• [Task instructions]:
Would you set down every entry shown below, precisely as written?

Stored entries

--- START ---

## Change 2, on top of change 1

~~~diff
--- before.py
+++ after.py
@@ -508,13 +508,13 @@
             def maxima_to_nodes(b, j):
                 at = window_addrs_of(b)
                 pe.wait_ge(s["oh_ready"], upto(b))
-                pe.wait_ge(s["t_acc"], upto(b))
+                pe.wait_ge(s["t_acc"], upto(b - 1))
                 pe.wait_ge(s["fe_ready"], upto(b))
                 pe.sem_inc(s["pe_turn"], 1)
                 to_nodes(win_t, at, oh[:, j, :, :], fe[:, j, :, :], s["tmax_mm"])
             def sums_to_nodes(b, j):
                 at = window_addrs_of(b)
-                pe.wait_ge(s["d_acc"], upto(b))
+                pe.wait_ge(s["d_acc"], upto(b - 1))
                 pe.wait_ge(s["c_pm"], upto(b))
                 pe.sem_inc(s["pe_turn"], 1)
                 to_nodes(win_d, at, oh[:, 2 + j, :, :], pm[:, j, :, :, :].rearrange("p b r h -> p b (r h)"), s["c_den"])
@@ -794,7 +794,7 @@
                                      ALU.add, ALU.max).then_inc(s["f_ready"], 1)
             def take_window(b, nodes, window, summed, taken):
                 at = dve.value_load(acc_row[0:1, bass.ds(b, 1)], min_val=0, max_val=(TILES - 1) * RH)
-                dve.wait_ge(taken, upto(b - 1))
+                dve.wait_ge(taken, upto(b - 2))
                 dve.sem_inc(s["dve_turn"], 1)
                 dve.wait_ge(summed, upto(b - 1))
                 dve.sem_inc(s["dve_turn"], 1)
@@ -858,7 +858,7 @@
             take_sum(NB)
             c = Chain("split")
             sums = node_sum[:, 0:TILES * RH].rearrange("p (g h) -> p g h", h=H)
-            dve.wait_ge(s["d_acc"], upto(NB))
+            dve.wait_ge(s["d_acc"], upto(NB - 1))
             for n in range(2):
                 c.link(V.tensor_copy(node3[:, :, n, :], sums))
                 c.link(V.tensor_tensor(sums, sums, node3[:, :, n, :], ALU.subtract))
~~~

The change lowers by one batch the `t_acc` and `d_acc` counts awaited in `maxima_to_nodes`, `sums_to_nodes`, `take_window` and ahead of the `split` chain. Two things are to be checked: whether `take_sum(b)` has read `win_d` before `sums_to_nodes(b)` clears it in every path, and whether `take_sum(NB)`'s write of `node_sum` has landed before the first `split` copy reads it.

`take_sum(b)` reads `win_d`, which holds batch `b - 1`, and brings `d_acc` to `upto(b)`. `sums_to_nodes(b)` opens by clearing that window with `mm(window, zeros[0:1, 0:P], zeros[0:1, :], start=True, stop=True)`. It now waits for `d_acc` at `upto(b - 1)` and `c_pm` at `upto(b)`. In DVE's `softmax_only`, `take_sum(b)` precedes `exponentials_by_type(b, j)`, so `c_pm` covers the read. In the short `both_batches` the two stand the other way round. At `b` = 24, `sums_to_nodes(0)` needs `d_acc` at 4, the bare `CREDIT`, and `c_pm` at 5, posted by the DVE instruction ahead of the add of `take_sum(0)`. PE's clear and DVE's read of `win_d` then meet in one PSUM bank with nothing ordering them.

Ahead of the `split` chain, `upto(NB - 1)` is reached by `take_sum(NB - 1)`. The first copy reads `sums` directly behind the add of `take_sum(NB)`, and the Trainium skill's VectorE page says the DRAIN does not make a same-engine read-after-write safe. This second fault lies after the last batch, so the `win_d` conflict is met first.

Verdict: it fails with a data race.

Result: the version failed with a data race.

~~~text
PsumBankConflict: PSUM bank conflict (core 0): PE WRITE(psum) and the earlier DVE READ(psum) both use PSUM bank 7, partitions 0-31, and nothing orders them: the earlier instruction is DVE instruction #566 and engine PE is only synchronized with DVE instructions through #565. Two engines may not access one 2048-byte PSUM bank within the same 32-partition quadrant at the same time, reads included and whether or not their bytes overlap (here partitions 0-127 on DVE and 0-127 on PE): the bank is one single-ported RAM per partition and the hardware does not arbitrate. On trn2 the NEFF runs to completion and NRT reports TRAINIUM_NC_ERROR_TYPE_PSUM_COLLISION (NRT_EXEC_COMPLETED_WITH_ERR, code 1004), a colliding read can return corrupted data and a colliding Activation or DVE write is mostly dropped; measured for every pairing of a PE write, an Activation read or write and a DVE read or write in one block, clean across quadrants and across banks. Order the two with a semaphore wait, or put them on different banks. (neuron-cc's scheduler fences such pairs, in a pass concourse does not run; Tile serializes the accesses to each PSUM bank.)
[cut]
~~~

--- END ---

• [Task result]:
## Change 2, on top of change 1

~~~diff
--- before.py
+++ after.py
@@ -508,13 +508,13 @@
             def maxima_to_nodes(b, j):
                 at = window_addrs_of(b)
                 pe.wait_ge(s["oh_ready"], upto(b))
-                pe.wait_ge(s["t_acc"], upto(b))
+                pe.wait_ge(s["t_acc"], upto(b - 1))
                 pe.wait_ge(s["fe_ready"], upto(b))
                 pe.sem_inc(s["pe_turn"], 1)
                 to_nodes(win_t, at, oh[:, j, :, :], fe[:, j, :, :], s["tmax_mm"])
             def sums_to_nodes(b, j):
                 at = window_addrs_of(b)
-                pe.wait_ge(s["d_acc"], upto(b))
+                pe.wait_ge(s["d_acc"], upto(b - 1))
                 pe.wait_ge(s["c_pm"], upto(b))
                 pe.sem_inc(s["pe_turn"], 1)
                 to_nodes(win_d, at, oh[:, 2 + j, :, :], pm[:, j, :, :, :].rearrange("p b r h -> p b (r h)"), s["c_den"])
@@ -794,7 +794,7 @@
                                      ALU.add, ALU.max).then_inc(s["f_ready"], 1)
             def take_window(b, nodes, window, summed, taken):
                 at = dve.value_load(acc_row[0:1, bass.ds(b, 1)], min_val=0, max_val=(TILES - 1) * RH)
-                dve.wait_ge(taken, upto(b - 1))
+                dve.wait_ge(taken, upto(b - 2))
                 dve.sem_inc(s["dve_turn"], 1)
                 dve.wait_ge(summed, upto(b - 1))
                 dve.sem_inc(s["dve_turn"], 1)
@@ -858,7 +858,7 @@
             take_sum(NB)
             c = Chain("split")
             sums = node_sum[:, 0:TILES * RH].rearrange("p (g h) -> p g h", h=H)
-            dve.wait_ge(s["d_acc"], upto(NB))
+            dve.wait_ge(s["d_acc"], upto(NB - 1))
             for n in range(2):
                 c.link(V.tensor_copy(node3[:, :, n, :], sums))
                 c.link(V.tensor_tensor(sums, sums, node3[:, :, n, :], ALU.subtract))
~~~

The change lowers by one batch the `t_acc` and `d_acc` counts awaited in `maxima_to_nodes`, `sums_to_nodes`, `take_window` and ahead of the `split` chain. Two things are to be checked: whether `take_sum(b)` has read `win_d` before `sums_to_nodes(b)` clears it in every path, and whether `take_sum(NB)`'s write of `node_sum` has landed before the first `split` copy reads it.

`take_sum(b)` reads `win_d`, which holds batch `b - 1`, and brings `d_acc` to `upto(b)`. `sums_to_nodes(b)` opens by clearing that window with `mm(window, zeros[0:1, 0:P], zeros[0:1, :], start=True, stop=True)`. It now waits for `d_acc` at `upto(b - 1)` and `c_pm` at `upto(b)`. In DVE's `softmax_only`, `take_sum(b)` precedes `exponentials_by_type(b, j)`, so `c_pm` covers the read. In the short `both_batches` the two stand the other way round. At `b` = 24, `sums_to_nodes(0)` needs `d_acc` at 4, the bare `CREDIT`, and `c_pm` at 5, posted by the DVE instruction ahead of the add of `take_sum(0)`. PE's clear and DVE's read of `win_d` then meet in one PSUM bank with nothing ordering them.

Ahead of the `split` chain, `upto(NB - 1)` is reached by `take_sum(NB - 1)`. The first copy reads `sums` directly behind the add of `take_sum(NB)`, and the Trainium skill's VectorE page says the DRAIN does not make a same-engine read-after-write safe. This second fault lies after the last batch, so the `win_d` conflict is met first.

Verdict: it fails with a data race.

Result: the version failed with a data race.

~~~text
PsumBankConflict: PSUM bank conflict (core 0): PE WRITE(psum) and the earlier DVE READ(psum) both use PSUM bank 7, partitions 0-31, and nothing orders them: the earlier instruction is DVE instruction #566 and engine PE is only synchronized with DVE instructions through #565. Two engines may not access one 2048-byte PSUM bank within the same 32-partition quadrant at the same time, reads included and whether or not their bytes overlap (here partitions 0-127 on DVE and 0-127 on PE): the bank is one single-ported RAM per partition and the hardware does not arbitrate. On trn2 the NEFF runs to completion and NRT reports TRAINIUM_NC_ERROR_TYPE_PSUM_COLLISION (NRT_EXEC_COMPLETED_WITH_ERR, code 1004), a colliding read can return corrupted data and a colliding Activation or DVE write is mostly dropped; measured for every pairing of a PE write, an Activation read or write and a DVE read or write in one block, clean across quadrants and across banks. Order the two with a semaphore wait, or put them on different banks. (neuron-cc's scheduler fences such pairs, in a pass concourse does not run; Tile serializes the accesses to each PSUM bank.)
[cut]
~~~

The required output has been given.